Quantifying expression

For each particular combination of sequencing parameters - sequencing depth, read length, single- or paired-end reads, lack or presence of errors and bias, strandedness and noise sequencing depth - and each quantification tool, transcript quantification is performed by running the run_quantification.sh script in the relevant directory that has been created by the piquant command prepare_quant_dirs.

The run_quantification script takes a number of command line flags which control its operation:

  • -p: If specified, any preparatory action is taken that is necessary for the particular quantification tool before transcript abundances can be calculated.
  • -q: If specified, transcript abundances are calculated for the relevant set of simulated reads.
  • -a: If specified, data necessary for the assessment of the accuracy of transcript expression estimation is assembled, and measures of accuracy calculated.

These three modes of operation are discussed below. Note that when performing batch quantification, the piquant command prequantify executes run_quantification.sh scripts with the -p flag, while the command quantify executes scripts with the -q and -a flags.

Preparing for quantification

Running run_quantification.sh with the -p flag results in the following steps being executed.

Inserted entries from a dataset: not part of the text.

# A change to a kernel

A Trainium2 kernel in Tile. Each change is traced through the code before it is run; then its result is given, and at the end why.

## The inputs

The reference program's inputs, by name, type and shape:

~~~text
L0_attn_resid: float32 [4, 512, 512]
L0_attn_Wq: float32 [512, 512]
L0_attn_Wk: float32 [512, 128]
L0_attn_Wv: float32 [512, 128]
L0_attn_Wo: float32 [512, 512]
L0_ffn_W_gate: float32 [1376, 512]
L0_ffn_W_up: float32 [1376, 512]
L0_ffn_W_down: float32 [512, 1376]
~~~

Note that for any particular quantification tool, running a run_quantification.sh script for this tool with the -p flag a second (or subsequent) time will be a no-op.

Tool-specific preparation

Any actions particular to the quantification tool to be used that must be taken prior to quantifying transcripts, but which only need to be executed once for a particular set of input transcripts and genome sequences, are performed here (for example, preparing a Bowtie [Bowtie] index for the genome). Any data created by these actions will be written to a directory quantifier_scratch that is created alongside the read simulation and transcript quantification directories.

For more details on the prequantification actions performed for each particular quantification tool, see Quantification tools.

Calculate number of transcripts per gene

Next, the support script count_transcripts_for_genes (see Count transcripts for genes) is used to calculate the number of transcripts shared by each gene in the set determined by the main transcript GTF file specified when the run_quantification.sh script was created. This data is stored in the file transcript_counts.csv in the directory quantifier_scratch, as described above.

Note that this action will only be performed once, regardless of how many run_quantification.sh scripts are run. The per-gene transcript counts thus calculated will be used when assessing the accuracy of transcript abundance estimation (see Assessing quantification performance).

Calculate unique sequence per transcript

Finally, the support script calculate_unique_transcript_sequence (see Calculate unique transcript sequence) is used to calculate the length of sequence in base pairs that is unique to each transcript enumerated in the transcript GTF file specified when the run_quantification.sh script was created. This data is stored in the file unique_sequence.csv in the directory quantifier_scratch, as described above (see Assessing quantification performance).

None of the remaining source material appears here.